▸ **WORK ITEM**
Filter the records below for the word "strongest". Keep each line that has it.

[Records excerpted from a collection]
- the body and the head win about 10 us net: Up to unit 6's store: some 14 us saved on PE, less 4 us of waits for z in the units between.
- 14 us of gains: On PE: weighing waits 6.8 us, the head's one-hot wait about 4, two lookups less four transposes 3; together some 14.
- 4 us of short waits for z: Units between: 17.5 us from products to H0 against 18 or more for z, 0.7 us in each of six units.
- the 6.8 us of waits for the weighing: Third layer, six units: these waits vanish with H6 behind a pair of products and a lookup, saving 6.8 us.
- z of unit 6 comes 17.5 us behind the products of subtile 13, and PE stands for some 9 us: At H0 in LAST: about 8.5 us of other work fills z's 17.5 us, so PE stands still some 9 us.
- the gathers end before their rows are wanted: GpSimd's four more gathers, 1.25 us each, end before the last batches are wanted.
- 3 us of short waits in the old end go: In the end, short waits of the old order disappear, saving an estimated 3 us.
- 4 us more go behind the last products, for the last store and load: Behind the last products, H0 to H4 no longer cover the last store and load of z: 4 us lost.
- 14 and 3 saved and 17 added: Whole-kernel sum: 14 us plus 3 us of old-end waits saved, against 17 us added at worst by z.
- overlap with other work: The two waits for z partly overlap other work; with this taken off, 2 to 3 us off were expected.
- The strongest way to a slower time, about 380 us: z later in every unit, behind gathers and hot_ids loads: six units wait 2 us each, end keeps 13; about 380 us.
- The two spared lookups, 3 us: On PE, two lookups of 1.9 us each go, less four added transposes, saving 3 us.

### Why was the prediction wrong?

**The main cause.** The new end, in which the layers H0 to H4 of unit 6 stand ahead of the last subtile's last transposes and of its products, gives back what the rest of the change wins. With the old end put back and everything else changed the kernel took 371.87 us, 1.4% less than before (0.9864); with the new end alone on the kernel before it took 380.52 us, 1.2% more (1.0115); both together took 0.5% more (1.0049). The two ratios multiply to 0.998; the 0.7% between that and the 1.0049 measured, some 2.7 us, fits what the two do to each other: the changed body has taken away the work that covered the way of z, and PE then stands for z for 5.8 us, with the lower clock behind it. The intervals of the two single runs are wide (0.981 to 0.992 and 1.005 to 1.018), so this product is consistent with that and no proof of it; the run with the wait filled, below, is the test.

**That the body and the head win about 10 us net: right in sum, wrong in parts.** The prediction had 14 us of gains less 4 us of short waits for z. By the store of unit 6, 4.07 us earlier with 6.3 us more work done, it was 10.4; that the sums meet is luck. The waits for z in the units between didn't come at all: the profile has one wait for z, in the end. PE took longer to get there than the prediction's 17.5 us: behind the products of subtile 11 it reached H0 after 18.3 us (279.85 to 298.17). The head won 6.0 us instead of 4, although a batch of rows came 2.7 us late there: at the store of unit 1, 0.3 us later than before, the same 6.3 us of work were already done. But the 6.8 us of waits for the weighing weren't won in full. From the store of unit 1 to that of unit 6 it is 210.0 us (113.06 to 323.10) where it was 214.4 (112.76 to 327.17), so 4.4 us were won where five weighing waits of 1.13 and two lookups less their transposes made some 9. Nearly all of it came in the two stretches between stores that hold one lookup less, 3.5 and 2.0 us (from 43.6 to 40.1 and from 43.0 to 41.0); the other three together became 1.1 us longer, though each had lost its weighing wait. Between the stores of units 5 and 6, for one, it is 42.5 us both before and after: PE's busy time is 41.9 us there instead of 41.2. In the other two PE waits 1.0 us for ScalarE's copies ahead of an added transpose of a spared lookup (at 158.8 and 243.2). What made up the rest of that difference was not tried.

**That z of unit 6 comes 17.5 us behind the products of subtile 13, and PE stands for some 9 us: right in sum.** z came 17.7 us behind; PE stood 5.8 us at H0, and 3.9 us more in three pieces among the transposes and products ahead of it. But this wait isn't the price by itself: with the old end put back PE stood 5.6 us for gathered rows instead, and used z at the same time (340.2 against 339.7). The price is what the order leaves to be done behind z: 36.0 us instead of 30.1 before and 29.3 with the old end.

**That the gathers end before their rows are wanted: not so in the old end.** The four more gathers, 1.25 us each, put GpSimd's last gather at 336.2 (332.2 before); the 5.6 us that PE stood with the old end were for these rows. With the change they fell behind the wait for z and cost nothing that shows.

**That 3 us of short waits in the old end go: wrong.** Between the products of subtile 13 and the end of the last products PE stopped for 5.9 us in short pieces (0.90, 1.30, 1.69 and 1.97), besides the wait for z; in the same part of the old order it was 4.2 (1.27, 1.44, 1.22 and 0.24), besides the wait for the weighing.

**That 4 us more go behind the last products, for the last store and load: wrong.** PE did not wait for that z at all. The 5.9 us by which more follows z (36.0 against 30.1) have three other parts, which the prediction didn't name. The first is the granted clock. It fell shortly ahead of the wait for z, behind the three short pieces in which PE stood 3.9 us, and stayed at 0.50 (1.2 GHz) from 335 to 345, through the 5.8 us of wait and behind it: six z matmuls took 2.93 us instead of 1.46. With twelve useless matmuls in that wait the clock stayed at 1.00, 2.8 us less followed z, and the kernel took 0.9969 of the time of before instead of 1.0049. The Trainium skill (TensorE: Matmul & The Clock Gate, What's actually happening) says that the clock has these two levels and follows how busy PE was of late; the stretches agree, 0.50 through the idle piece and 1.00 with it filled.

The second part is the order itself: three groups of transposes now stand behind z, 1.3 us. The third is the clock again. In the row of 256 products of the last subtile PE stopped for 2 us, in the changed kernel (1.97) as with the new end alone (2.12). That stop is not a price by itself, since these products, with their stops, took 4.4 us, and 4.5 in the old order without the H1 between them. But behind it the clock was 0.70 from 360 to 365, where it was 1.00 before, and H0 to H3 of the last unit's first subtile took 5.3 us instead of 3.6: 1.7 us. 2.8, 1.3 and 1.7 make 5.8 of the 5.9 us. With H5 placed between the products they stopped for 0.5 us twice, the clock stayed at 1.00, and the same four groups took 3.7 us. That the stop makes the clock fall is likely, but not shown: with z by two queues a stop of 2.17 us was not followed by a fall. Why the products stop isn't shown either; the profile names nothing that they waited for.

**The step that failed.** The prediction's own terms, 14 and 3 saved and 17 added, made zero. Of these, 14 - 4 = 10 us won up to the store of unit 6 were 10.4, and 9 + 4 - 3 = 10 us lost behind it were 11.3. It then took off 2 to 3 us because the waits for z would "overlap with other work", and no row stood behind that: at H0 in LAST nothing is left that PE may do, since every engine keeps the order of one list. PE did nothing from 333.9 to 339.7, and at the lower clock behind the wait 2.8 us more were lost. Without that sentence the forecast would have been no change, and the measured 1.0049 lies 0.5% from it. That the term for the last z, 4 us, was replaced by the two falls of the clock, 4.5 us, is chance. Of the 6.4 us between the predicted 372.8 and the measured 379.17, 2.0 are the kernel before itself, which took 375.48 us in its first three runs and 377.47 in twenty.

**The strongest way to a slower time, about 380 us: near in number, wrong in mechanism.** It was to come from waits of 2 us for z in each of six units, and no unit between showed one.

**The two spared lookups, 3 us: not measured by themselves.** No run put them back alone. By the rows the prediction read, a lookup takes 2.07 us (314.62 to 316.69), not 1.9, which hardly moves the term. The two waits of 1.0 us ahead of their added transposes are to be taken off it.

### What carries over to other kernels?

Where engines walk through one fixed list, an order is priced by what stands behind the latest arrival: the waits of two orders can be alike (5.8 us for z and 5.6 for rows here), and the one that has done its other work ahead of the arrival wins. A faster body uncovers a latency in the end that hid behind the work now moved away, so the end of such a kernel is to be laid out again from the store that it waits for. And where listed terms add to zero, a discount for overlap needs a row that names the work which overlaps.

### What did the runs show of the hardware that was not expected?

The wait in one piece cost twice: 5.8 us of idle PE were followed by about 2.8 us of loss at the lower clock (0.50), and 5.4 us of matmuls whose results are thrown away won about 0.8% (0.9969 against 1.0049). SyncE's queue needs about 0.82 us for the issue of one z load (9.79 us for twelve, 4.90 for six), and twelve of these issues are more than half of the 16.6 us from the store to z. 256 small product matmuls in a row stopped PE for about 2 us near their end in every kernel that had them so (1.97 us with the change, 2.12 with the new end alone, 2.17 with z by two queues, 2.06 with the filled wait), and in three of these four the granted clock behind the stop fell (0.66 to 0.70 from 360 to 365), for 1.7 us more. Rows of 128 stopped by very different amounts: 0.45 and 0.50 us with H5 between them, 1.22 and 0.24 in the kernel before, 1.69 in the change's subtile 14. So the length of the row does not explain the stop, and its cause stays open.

▸ **EXERCISE SOLUTION**
- The strongest way to a slower time, about 380 us: z later in every unit, behind gathers and hot_ids loads: six units wait 2 us each, end keeps 13; about 380 us.
**The strongest way to a slower time, about 380 us: near in number, wrong in mechanism.** It was to come from waits of 2 us for z in each of six units, and no unit between showed one.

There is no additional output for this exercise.